Sus testimonios, ya sean en audio, en fotografías, en video o transcritos, son la fibra con que se ha tejido un drama humanitario que ha sido narrado casi en vivo y en directo a las audiencias, como ha sucedido pocas veces en la historia del país. A diferencia de pasadas tragedias que han golpeado a la población civil, a las que el periodismo llegaba en ocasiones tarde, el éxodo de los colombianos que regresan –obligados– desde Venezuela se está produciendo a la vista de todos y en tiempos de plena expansión de las tecnologías de la información, las cuales, bajo sus principios de inmediatez, multimedialidad y construcción participativa, amplifican con profusión el alcance de lo denunciado.

Es cierto que el drama de los retornados es solo un aspecto de la crisis fronteriza, el que mayor sensibilidad despierta y uno que atrae con potencia los lentes de las cámaras. También hay un fuerte impacto económico, sobre el cual se han pronunciado gremios y expertos en sendos análisis, así como un estremecimiento político regional que ha sido objeto de serias reflexiones de parte de columnistas.

El contrabando, y el supuesto paramilitarismo, son sombras que no se pueden negar en los fenómenos sociales que caracterizan la frontera y el interflujo de ciudadanos, y que deberán ser revisados a profundidad.
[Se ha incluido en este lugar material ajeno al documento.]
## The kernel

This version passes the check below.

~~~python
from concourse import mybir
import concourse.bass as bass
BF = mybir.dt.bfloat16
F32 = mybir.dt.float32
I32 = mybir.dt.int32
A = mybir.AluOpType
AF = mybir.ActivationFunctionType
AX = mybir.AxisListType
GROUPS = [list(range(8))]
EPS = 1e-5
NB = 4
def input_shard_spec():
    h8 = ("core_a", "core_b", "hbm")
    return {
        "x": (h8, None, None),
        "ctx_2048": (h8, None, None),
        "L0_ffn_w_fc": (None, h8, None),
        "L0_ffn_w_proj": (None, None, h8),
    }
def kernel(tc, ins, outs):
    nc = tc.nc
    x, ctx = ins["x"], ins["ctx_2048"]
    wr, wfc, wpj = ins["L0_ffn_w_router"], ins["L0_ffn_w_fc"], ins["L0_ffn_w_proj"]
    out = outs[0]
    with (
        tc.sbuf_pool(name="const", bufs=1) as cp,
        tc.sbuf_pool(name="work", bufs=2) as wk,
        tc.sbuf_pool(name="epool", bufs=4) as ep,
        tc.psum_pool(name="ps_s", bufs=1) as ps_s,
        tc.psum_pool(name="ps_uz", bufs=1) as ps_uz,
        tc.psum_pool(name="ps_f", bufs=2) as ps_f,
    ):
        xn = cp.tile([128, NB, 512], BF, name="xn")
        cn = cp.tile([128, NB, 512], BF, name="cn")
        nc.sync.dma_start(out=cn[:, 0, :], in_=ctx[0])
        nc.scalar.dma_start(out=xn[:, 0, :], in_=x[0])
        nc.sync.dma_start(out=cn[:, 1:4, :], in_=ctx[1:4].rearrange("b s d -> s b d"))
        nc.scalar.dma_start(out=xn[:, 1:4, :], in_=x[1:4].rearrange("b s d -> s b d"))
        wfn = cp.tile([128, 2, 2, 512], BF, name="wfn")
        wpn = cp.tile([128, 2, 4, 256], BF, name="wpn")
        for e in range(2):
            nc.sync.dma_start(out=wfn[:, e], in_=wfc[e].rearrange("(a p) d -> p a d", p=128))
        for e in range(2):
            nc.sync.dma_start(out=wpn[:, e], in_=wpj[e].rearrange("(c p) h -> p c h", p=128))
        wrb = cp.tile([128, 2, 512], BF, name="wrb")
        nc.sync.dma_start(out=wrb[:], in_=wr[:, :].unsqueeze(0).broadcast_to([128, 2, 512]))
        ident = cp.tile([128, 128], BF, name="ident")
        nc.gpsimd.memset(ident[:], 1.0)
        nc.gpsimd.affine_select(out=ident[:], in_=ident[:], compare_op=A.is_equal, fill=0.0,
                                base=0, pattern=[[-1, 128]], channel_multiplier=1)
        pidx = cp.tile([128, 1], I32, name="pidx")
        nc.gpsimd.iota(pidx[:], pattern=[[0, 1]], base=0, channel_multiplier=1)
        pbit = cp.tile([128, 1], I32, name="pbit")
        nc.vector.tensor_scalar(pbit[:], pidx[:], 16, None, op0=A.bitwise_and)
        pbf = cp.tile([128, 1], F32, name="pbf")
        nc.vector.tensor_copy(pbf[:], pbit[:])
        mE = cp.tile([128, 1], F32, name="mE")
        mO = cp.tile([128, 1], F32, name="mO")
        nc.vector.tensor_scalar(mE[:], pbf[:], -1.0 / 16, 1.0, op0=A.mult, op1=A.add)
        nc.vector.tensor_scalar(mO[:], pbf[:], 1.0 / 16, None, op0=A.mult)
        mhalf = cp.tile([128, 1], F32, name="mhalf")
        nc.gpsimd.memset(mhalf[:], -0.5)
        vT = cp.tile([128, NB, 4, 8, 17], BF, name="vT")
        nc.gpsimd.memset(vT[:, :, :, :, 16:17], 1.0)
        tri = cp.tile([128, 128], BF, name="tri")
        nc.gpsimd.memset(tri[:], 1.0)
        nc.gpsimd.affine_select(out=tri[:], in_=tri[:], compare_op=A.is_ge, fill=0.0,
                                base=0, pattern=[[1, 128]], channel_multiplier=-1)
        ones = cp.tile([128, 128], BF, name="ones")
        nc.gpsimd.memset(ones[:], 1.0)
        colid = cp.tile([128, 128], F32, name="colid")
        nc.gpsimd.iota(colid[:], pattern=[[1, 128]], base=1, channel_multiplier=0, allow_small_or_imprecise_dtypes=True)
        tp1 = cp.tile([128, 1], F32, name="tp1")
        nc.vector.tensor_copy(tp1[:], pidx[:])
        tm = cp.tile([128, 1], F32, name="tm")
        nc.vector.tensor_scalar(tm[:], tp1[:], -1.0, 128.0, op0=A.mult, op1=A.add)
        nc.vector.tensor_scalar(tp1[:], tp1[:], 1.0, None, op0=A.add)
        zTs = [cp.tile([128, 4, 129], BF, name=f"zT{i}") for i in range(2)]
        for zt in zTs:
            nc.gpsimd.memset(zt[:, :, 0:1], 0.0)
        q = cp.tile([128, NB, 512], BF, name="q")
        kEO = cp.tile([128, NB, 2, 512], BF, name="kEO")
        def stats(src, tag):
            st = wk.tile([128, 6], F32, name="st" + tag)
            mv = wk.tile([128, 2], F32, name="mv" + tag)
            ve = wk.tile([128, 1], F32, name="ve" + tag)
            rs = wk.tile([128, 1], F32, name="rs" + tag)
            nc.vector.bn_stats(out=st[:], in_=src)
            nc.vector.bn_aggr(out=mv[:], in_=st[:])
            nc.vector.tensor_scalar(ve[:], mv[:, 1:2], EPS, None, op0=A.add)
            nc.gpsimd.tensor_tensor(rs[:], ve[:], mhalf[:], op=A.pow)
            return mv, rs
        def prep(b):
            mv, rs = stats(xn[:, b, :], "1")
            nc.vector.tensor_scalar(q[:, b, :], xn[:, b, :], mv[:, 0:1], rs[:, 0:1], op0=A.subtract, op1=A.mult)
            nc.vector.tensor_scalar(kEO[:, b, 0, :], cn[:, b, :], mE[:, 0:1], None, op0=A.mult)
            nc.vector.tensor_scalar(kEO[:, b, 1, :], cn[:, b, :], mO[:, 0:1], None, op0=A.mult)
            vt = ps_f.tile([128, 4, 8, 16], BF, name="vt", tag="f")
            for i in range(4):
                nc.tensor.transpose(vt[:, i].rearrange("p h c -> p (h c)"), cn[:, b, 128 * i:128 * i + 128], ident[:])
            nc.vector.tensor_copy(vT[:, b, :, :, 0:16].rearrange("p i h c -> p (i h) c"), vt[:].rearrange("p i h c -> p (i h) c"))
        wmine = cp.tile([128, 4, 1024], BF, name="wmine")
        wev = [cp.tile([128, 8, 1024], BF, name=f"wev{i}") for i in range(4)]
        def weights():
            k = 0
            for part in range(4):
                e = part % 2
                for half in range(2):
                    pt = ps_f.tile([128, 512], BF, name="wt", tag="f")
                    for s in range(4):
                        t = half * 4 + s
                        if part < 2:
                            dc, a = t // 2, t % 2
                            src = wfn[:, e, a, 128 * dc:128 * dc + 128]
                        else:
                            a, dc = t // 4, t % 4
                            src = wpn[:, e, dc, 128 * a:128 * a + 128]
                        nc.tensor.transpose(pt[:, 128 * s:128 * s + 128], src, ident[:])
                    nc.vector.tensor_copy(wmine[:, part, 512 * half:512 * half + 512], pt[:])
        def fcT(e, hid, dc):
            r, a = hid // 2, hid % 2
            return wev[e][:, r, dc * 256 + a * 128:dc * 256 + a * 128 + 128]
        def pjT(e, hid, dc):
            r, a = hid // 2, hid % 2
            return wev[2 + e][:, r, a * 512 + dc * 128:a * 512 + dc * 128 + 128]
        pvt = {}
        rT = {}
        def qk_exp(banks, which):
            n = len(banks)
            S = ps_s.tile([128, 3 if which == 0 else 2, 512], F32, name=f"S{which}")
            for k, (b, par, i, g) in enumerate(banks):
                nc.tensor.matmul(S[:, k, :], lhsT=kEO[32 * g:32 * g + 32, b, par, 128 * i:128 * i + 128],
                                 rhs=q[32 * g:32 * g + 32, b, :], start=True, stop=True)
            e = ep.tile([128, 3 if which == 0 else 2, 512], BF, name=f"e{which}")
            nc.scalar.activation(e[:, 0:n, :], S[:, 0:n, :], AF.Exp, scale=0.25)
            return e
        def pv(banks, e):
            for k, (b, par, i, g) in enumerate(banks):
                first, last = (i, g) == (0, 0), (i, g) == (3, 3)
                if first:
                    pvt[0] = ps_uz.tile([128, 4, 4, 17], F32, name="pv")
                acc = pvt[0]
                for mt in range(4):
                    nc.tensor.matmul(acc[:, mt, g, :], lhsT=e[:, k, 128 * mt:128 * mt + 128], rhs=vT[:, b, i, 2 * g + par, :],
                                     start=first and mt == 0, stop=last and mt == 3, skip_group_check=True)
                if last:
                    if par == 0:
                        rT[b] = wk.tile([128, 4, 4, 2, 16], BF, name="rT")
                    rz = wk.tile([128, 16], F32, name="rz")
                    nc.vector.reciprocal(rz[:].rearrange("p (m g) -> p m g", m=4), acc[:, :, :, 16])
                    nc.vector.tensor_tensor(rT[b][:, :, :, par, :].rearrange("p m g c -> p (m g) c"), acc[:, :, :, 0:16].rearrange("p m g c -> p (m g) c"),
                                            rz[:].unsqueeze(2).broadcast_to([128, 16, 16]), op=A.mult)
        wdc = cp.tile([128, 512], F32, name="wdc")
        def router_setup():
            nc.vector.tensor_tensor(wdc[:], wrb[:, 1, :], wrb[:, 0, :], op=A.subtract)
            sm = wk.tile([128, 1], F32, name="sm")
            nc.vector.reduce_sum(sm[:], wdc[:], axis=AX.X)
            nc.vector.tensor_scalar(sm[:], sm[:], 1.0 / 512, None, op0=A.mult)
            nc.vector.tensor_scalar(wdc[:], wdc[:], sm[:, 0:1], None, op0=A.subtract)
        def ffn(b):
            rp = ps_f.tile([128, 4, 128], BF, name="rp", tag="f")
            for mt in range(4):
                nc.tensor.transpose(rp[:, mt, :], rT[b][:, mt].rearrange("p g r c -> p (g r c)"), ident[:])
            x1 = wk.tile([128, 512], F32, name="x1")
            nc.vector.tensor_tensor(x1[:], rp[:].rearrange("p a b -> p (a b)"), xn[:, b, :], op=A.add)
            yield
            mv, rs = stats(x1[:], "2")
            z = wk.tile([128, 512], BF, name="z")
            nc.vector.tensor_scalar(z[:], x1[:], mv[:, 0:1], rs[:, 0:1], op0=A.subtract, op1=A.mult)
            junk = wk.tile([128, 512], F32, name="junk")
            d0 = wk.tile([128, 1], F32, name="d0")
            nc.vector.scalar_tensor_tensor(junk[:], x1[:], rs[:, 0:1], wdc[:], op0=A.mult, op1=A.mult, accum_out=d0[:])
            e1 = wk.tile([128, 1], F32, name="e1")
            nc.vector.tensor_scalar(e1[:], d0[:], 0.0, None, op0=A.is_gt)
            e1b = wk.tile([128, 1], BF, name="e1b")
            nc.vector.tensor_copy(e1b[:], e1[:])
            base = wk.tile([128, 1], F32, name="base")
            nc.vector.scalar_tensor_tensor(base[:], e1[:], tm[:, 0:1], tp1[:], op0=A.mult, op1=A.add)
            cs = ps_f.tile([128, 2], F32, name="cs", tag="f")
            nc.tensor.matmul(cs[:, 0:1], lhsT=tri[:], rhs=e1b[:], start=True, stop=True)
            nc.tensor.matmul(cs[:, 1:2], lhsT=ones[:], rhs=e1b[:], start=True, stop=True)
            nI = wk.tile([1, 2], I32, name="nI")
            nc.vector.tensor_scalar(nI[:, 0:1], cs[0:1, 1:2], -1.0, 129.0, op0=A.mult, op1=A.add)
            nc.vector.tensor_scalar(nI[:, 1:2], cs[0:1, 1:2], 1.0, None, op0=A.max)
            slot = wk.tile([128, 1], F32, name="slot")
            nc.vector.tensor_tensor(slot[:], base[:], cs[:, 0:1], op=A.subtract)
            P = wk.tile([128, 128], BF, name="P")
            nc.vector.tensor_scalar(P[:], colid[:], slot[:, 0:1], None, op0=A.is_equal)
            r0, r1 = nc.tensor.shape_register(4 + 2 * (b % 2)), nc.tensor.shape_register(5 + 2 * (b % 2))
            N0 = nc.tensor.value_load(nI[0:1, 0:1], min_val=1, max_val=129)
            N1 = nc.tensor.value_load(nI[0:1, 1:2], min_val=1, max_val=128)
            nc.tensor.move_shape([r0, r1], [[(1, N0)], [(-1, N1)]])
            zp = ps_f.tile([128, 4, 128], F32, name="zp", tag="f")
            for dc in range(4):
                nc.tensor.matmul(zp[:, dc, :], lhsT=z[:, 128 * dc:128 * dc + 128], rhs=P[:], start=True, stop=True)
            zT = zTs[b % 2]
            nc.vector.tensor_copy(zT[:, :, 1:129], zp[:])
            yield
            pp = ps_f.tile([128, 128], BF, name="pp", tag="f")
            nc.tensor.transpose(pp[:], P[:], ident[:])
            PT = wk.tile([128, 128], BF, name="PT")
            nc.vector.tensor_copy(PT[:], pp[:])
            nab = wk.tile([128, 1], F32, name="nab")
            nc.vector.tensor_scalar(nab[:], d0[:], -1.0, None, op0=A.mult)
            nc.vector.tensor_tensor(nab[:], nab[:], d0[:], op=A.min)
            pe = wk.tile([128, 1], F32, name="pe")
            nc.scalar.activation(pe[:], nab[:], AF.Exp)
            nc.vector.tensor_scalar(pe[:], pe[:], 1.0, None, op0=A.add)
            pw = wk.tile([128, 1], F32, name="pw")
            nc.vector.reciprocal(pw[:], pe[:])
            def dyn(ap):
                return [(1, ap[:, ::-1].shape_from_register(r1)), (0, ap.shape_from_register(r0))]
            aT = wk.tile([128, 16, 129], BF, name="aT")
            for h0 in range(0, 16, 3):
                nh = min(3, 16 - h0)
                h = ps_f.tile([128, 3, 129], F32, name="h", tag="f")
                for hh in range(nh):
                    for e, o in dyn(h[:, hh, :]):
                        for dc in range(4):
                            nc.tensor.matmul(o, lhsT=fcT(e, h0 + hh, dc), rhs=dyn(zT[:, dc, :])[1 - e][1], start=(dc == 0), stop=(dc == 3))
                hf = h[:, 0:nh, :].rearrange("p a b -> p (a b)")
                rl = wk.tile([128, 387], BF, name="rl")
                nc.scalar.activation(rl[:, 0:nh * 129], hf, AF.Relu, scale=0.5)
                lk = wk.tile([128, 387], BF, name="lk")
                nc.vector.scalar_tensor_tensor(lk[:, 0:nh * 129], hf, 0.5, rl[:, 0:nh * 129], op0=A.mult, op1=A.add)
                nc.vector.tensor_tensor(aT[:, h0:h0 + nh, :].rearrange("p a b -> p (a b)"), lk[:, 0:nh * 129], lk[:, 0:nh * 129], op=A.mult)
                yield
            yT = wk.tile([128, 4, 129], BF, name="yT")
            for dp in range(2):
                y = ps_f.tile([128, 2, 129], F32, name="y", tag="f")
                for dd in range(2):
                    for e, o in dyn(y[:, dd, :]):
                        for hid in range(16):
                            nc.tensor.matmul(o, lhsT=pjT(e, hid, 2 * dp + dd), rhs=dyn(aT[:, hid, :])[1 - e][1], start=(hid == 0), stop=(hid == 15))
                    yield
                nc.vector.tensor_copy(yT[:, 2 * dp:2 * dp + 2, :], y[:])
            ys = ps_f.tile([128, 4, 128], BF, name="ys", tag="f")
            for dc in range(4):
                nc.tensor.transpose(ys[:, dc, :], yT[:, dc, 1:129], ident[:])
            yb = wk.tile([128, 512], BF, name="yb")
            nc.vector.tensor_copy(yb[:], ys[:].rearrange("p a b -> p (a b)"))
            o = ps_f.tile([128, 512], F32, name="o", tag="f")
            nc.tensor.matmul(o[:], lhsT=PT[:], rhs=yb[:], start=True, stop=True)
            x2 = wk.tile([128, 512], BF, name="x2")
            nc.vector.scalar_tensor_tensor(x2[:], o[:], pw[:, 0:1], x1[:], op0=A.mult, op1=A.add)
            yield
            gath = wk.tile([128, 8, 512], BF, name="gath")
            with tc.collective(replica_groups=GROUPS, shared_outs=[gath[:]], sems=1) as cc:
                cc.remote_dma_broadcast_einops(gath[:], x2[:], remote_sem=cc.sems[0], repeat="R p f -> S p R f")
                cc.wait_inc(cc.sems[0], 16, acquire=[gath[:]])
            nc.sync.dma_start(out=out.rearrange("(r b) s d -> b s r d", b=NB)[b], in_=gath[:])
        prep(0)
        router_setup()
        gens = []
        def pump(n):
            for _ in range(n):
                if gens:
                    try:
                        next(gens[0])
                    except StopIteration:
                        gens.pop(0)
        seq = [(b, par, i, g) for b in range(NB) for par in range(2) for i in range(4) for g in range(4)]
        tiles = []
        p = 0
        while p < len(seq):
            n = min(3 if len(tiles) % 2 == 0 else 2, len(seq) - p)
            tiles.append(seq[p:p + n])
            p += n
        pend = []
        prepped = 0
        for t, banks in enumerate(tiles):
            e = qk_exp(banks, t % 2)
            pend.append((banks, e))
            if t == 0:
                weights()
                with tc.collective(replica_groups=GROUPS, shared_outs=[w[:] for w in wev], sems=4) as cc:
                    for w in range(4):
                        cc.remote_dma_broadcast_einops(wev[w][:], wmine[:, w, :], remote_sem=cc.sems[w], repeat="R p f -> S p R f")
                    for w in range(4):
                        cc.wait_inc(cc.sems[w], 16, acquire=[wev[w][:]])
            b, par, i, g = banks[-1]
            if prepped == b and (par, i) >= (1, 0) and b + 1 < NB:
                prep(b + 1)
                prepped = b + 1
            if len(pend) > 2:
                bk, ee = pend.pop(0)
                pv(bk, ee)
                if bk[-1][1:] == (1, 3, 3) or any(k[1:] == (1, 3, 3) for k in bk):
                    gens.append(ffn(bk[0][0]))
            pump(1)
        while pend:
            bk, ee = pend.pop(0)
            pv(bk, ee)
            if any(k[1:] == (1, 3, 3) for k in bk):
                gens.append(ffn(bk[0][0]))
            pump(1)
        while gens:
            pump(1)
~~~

Pero no hay justificación alguna para separar familias y violar derechos humanos con tratos discriminatorios, como los que ha denunciado el mismo presidente Santos.

El sustrato de esta avalancha informativa es una realidad que no solo no se debe ocultar, sino que exige a la responsabilidad periodística denunciarla con tesón, sin flaquear, por más que se prolongue en el tiempo. Dejar de contar las historias de los afectados y concederle a lo que sucede estatus de normalidad sería para el periodismo colombiano una derrota profesional.

En este orden de cosas, rechazamos con toda contundencia las afirmaciones de la canciller venezolana, Delcy Rodríguez, que pidió al Gobierno colombiano “controlar” a los medios de comunicación, a los que tachó de mentirosos.

Aquí no hay complot; hay profesionales cumpliendo su misión profesional, quizá unos con más vehemencia que otros, pero todos en el marco de la libertad de expresión, por mucho que irrite a la canciller venezolana.

Denunciar abusos de distintos poderes, al margen de su alineación ideológica, es consustancial a los medios de comunicación. Forma parte del ejercicio de la democracia, de la cual el periodismo y la libertad de expresión son pilares fundamentales. Solo con ellos se pueden sacar a la luz –y evitar– la violación de los demás derechos.

Seguiremos informando hasta que la situación cambie. Lo contrario sería traicionar a los afectados por este drama, y al periodismo mismo. Más bien le convendría a Venezuela revisar sus actuaciones y dejar de hacer lo que está haciendo y no quiere que el mundo vea.